Baldwin used his engineering skills to help build the Silver Dart plus several other experimental aircraft. On March 12, 1908 at Lake Keuka, New York he became the first Canadian, and either the third or fourth North American, to pilot an airplane. William Whitney Christmas claimed to have first flown his aircraft on various dates from September 1907 to March 1908 near Fairfax, Virginia. The first two successful pilots were, of course, the famous Wright brothers, but it seems unlikely that it will ever be firmly established whether Christmas or Baldwin was the so-called "Third Man."

Baldwin also helped design and build the White Wing airplane and the Red Wing, piloting the latter in a public demonstration of powered aircraft flight at Hammondsport, New York in 1908.
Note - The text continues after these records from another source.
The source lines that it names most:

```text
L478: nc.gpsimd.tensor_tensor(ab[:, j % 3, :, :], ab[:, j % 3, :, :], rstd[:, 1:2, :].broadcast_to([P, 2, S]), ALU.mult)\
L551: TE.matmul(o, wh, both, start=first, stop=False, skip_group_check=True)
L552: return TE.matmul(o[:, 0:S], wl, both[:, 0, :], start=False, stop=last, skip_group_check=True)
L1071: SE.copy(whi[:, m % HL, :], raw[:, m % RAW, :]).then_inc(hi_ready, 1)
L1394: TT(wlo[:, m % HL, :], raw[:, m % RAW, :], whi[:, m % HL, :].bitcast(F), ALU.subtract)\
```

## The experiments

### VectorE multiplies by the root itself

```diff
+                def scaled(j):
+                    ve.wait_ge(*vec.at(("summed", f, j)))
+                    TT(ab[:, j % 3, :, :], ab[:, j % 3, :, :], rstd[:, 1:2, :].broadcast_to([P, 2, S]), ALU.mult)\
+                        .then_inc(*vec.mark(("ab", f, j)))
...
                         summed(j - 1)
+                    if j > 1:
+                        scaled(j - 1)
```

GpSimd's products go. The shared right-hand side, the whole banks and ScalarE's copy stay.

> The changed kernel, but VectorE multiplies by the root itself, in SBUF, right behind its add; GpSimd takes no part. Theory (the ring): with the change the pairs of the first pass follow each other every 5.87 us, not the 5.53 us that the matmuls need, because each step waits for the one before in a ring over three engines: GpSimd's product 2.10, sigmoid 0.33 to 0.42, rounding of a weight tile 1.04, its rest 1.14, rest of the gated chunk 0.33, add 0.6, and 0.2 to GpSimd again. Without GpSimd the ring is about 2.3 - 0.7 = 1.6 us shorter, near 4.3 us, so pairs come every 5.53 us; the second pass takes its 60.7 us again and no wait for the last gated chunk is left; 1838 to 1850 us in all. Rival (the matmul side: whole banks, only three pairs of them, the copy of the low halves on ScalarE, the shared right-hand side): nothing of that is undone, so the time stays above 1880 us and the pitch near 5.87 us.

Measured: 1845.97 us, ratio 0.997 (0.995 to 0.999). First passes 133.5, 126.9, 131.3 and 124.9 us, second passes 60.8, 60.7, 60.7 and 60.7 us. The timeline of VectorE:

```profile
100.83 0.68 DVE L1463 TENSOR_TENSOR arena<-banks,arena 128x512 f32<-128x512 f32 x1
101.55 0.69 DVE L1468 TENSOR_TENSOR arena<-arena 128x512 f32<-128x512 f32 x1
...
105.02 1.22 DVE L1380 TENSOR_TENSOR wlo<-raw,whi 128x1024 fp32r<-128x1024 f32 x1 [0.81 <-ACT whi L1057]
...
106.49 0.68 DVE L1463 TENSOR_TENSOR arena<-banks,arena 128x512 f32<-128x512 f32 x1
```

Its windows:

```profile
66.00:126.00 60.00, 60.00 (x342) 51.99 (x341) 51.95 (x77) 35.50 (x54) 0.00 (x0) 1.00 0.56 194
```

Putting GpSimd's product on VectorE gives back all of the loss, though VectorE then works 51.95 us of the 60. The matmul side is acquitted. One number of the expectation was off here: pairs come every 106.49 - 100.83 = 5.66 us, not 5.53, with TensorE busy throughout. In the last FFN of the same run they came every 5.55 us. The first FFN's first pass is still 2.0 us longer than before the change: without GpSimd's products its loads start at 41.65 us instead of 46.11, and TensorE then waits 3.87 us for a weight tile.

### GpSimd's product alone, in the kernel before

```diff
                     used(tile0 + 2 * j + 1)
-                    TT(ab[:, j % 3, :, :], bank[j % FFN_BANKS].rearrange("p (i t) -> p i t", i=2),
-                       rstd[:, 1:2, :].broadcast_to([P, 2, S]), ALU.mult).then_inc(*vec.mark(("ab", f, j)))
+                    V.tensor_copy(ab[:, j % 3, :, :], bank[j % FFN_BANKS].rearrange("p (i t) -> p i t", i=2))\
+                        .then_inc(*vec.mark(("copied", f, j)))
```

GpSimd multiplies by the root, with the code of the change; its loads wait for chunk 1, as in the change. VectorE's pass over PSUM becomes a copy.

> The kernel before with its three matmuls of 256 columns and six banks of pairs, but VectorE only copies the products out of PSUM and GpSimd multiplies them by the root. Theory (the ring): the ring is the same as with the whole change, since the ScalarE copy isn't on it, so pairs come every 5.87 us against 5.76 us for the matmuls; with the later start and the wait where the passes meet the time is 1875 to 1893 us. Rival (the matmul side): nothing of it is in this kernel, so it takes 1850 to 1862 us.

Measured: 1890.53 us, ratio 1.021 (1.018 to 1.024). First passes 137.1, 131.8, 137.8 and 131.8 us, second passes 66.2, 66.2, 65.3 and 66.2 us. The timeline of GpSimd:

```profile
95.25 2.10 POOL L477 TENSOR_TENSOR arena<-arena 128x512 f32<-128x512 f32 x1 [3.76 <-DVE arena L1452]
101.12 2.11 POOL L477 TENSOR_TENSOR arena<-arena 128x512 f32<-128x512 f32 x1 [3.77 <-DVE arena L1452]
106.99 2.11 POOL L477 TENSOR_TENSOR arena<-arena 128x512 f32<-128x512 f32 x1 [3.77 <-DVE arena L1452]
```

In the summer of 1908, Casey Baldwin and Alexander Graham Bell began discussing powered watercraft and began building and testing various types before turning to the construction of an aircraft that could take off from water that the two called a "hydrodrome." While the project was temporarily shelved, in 1919 Baldwin built the HD-4 hydrofoil that set a world water speed record of 114 km/h on Bras d'Or Lake. However, the watercraft was not a commercial success and the HD-4 project was ended in 1921.

Following the death of Alexander Graham Bell (August 2, 1922), Casey Baldwin continued boat building and experimenting in hydrofoils in Cape Breton as Director of Graham Bell Laboratories. Bell's last words in 1922 were "Stand by Casey," an encouragement to his family to continue Baldwin's work. A local celebrity, in 1933 Baldwin was elected to the Provincial Legislature as the member from Victoria County. He was one of the founders of the Cruising Club of America.

Casey Baldwin died in Beinn Bhreagh, Nova Scotia in 1948. Following its creation, in 1974 he was inducted posthumously into Canada's Aviation Hall of Fame. In his honour, the Casey Baldwin Award is granted annually by the Canadian Aeronautics and Space Institute to the authors of the best paper published in the Canadian Aeronautics and Space Journal.